Fourier Transform with both Time Delay and Frequency Shift

Question

I know that the Fourier transform of a function with time delay can be written as: $$\mathscr{F}\big\{x(t-t_0)\big\}=X(f)e^{-j2\pi f t_0}$$

The Fourier transform of a function with frequency shift can also be written as: $$\mathscr{F}\Big\{x(t)e^{j2\pi f_0 t}\Big\}=X(f-f_0)$$

So what if we have both shift and delay at the time domain, what will be the result in the frequency domain? E.g.:

$$\mathscr{F}\Big\{x(t-t_0)e^{j2\pi f_0 (t-t_0)}\Big\}$$

Will the result be: $$X(f-f_0)e^{-j 2 \pi f (t-t_0)}$$

Also what will be the result of:

$$\mathscr{F}\Big\{x(t-t_0)e^{j2\pi f_0 t)}\Big\}$$

Is there an order to apply these properties?

Answer 1

If you are ever unsure, just go back to the definition and work out the Fourier Transform property for the specific situation:

$$\begin{align*}\mathscr{F}\left\{x\left(t-t_0\right)e^{j2\pi f_0\left(t-t_0\right)}\right\} &= \int_{-\infty}^\infty x\left(t-t_0\right)e^{j2\pi f_0\left(t-t_0\right)} e^{-j2\pi f t}dt\\ \\ &= \int_{-\infty}^\infty x\left(\tau\right)e^{j2\pi f_0\tau} e^{-j2\pi f \left(\tau+t_0\right)}d\tau \\ \\ &= e^{-j2\pi ft_0}\int_{-\infty}^\infty x\left(\tau\right)e^{j2\pi f_0\tau} e^{-j2\pi f \tau}d\tau \\ \\ &= e^{-j2\pi ft_0}\int_{-\infty}^\infty x\left(\tau\right) e^{-j2\pi (f-f_0) \tau}d\tau \\ \\ &= e^{-j2\pi ft_0} X(f-f_0)\\ \\ \end{align*}$$

$$\begin{align*}\mathscr{F}\left\{x\left(t-t_0\right)e^{j2\pi f_0 t}\right\} &= \int_{-\infty}^\infty x\left(t-t_0\right)e^{j2\pi f_0t} e^{-j2\pi f t}dt\\ \\ &= \int_{-\infty}^\infty x\left(\tau\right)e^{j2\pi f_0(\tau+t_0)} e^{-j2\pi f \left(\tau+t_0\right)}d\tau \\ \\ &= e^{-j2\pi (f-f_0)t_0}\int_{-\infty}^\infty x\left(\tau\right)e^{j2\pi f_0\tau} e^{-j2\pi f \tau}d\tau \\ \\ &= e^{-j2\pi (f-f_0)t_0}\int_{-\infty}^\infty x\left(\tau\right) e^{-j2\pi (f-f_0) \tau}d\tau \\ \\ &= e^{-j2\pi (f-f_0)t_0} X(f-f_0)\\ \\ \end{align*}$$

Answer 2

As an alternative to going back to the definitions, as explained in Andy Walls' answer, you can also just apply the rules as you stated them:

$$\mathcal{F}\left\{x(t-t_0)e^{j2\pi f_0(t-t_0)}\right\}=\mathcal{F}\left\{x(t)e^{j2\pi f_0t}\right\}e^{-j2\pi ft_0}=X(f-f_0)e^{-j2\pi ft_0}$$

where $X(f)$ is the Fourier transform of $x(t)$.

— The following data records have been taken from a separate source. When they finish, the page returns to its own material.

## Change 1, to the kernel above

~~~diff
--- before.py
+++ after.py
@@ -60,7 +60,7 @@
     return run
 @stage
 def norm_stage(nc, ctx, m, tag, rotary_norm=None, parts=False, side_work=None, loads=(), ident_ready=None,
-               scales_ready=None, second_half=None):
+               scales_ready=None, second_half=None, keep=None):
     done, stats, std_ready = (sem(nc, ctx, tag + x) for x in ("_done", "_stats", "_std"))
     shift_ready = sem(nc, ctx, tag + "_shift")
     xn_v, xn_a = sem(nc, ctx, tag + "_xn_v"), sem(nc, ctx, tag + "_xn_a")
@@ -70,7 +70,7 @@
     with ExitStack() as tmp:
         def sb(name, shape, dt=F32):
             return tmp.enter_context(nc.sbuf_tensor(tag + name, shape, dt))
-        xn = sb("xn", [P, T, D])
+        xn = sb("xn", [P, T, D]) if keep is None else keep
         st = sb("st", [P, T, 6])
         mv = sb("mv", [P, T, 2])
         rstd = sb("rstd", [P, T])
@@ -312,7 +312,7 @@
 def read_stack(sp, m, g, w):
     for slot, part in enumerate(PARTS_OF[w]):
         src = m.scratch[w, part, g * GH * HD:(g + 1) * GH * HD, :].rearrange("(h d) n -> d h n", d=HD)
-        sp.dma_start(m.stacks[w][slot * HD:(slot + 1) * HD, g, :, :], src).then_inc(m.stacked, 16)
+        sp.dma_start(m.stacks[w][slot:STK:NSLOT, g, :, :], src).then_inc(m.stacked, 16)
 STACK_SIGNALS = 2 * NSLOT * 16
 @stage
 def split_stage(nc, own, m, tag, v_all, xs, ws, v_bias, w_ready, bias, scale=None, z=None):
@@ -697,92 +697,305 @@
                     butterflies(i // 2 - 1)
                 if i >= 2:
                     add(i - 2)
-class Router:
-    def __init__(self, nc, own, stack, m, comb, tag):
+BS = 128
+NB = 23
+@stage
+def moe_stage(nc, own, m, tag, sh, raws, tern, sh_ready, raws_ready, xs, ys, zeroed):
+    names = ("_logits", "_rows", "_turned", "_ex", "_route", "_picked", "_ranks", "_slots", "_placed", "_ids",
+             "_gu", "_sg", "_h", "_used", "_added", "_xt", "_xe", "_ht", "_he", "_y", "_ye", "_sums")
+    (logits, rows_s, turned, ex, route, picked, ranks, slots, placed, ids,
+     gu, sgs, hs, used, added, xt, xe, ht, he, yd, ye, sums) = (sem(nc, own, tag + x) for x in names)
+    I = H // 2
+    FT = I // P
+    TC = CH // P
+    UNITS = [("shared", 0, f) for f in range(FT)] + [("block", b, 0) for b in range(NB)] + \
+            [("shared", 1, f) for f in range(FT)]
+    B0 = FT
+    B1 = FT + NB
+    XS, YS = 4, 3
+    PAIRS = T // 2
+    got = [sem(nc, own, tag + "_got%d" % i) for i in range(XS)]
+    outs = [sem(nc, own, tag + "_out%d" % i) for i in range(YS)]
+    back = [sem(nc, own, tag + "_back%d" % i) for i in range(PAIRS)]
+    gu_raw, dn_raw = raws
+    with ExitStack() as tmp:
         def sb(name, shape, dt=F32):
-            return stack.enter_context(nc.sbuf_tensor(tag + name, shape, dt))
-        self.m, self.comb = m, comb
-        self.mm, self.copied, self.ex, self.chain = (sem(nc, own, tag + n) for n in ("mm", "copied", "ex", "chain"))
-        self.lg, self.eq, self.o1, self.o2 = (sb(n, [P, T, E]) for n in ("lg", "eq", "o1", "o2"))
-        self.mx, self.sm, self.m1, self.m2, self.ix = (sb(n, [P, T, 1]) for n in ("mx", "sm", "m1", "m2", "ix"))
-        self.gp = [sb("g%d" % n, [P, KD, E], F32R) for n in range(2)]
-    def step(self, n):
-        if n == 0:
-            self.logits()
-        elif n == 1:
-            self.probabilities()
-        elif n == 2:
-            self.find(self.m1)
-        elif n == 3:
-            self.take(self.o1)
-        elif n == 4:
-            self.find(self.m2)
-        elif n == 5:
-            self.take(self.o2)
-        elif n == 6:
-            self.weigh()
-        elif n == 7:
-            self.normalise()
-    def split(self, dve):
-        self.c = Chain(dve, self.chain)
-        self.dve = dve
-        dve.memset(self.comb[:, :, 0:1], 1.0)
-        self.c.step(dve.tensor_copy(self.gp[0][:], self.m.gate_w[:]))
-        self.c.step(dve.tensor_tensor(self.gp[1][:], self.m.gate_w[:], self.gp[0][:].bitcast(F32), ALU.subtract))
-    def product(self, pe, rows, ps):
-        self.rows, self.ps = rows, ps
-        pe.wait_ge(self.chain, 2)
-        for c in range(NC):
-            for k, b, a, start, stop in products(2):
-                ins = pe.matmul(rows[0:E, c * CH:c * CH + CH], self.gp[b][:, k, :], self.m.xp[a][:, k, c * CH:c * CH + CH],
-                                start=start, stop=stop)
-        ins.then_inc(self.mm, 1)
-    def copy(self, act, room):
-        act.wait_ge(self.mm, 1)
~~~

And, for your second example, with $\tilde{X}(f)=\mathcal{F}\{x(t-t_0)\}=X(f)e^{-j2\pi ft_0}$ you get

$$\mathcal{F}\left\{x(t-t_0)e^{j2\pi f_0t}\right\}=\tilde{X}(f-f_0)=X(f-f_0)e^{-j2\pi (f-f_0)t_0}$$

Of course, recognizing that the function in the second example just equals the first function scaled by $e^{j2\pi f_0t_0}$, we could have written down its Fourier transform directly by scaling the Fourier transform of the first function by the same factor.